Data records
--*--

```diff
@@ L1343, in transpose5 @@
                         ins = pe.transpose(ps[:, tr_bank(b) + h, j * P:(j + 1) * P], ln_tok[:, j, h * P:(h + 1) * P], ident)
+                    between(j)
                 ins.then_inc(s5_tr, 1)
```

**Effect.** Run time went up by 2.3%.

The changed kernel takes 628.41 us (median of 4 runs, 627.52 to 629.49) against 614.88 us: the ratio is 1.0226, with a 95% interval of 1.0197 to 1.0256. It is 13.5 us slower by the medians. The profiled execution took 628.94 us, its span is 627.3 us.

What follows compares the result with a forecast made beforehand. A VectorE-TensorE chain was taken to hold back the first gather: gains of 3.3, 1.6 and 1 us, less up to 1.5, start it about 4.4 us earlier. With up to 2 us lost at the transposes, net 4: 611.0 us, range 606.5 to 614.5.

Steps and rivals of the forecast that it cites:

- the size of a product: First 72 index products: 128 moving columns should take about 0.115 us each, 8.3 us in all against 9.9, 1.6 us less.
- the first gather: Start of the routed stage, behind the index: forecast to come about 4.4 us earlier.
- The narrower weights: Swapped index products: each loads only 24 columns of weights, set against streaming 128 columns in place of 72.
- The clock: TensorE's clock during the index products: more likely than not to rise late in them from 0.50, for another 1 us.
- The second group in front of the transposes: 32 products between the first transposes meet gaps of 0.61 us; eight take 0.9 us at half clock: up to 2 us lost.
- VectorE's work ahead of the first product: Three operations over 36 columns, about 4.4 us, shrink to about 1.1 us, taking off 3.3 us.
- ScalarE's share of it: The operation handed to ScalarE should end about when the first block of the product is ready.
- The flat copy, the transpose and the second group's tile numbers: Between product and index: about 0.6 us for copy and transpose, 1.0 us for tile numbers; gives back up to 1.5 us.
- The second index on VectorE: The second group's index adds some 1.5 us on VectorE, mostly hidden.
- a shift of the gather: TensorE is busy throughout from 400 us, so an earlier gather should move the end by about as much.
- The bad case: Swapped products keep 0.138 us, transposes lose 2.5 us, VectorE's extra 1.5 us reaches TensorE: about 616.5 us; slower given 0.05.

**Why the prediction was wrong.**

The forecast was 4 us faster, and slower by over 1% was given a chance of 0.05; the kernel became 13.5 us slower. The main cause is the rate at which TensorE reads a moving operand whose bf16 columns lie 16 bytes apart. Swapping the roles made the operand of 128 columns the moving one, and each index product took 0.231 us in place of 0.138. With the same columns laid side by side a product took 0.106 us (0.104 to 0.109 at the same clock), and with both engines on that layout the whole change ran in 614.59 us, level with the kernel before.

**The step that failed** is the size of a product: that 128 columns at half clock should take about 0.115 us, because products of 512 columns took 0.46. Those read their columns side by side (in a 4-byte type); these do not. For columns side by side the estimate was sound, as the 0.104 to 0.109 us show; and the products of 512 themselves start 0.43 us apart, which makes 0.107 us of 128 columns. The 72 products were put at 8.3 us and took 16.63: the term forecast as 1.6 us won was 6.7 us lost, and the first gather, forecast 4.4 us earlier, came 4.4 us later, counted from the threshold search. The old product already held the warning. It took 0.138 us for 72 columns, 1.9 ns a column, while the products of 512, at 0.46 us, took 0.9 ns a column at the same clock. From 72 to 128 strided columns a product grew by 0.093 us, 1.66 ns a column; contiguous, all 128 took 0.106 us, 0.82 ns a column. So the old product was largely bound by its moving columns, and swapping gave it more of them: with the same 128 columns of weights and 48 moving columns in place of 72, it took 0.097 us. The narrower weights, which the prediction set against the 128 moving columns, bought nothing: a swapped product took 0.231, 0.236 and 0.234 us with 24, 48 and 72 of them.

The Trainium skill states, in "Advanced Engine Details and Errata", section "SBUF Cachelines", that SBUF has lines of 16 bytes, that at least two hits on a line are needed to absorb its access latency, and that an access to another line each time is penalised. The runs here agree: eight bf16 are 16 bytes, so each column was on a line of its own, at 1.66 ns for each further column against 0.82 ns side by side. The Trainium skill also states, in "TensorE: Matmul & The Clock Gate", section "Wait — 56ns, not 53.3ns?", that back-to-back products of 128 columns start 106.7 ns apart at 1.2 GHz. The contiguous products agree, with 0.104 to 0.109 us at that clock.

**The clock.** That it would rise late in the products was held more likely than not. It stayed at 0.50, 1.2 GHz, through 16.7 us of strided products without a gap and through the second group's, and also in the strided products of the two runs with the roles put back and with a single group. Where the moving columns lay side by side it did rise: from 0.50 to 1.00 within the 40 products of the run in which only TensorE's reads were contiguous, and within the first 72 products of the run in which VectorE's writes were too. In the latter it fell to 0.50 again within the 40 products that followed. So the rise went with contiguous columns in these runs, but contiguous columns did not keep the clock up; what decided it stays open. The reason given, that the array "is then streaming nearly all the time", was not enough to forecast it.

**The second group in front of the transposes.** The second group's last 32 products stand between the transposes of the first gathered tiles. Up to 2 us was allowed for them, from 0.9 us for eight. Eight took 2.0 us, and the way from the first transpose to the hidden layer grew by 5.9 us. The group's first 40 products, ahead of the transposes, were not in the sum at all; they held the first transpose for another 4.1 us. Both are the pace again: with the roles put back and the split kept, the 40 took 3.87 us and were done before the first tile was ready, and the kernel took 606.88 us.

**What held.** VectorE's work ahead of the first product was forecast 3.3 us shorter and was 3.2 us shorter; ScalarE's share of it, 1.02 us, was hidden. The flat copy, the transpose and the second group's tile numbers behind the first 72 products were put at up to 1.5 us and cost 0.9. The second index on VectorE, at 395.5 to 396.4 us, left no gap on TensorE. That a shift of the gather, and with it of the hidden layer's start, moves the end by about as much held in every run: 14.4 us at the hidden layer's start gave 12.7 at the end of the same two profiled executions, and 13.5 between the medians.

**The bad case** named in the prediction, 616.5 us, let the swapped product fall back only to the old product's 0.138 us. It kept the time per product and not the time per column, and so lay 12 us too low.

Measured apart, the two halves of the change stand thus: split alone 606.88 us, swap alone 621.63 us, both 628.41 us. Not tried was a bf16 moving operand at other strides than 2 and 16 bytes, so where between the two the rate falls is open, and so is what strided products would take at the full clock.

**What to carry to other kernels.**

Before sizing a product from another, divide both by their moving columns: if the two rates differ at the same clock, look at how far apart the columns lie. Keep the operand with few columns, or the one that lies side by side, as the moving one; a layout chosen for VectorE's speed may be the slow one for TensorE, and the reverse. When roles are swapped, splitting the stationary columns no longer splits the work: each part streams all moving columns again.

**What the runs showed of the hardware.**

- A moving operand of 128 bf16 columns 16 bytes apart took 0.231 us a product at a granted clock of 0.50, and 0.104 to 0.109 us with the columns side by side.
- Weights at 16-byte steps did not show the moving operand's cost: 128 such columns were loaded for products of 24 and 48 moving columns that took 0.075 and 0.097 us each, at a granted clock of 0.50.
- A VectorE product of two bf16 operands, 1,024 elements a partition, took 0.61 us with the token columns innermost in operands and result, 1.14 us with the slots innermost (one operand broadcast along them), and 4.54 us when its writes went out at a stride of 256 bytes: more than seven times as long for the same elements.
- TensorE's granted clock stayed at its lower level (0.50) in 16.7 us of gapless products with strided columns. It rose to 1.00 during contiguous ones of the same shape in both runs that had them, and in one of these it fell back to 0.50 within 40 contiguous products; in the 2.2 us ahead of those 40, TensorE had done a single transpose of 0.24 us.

--*--

Your instructions
Return every line from the entries above that contains the word "during".

Result below
- The clock: TensorE's clock during the index products: more likely than not to rise late in them from 0.50, for another 1 us.
- TensorE's granted clock stayed at its lower level (0.50) in 16.7 us of gapless products with strided columns. It rose to 1.00 during contiguous ones of the same shape in both runs that had them, and in one of these it fell back to 0.50 within 40 contiguous products; in the 2.2 us ahead of those 40, TensorE had done a single transpose of 0.24 us.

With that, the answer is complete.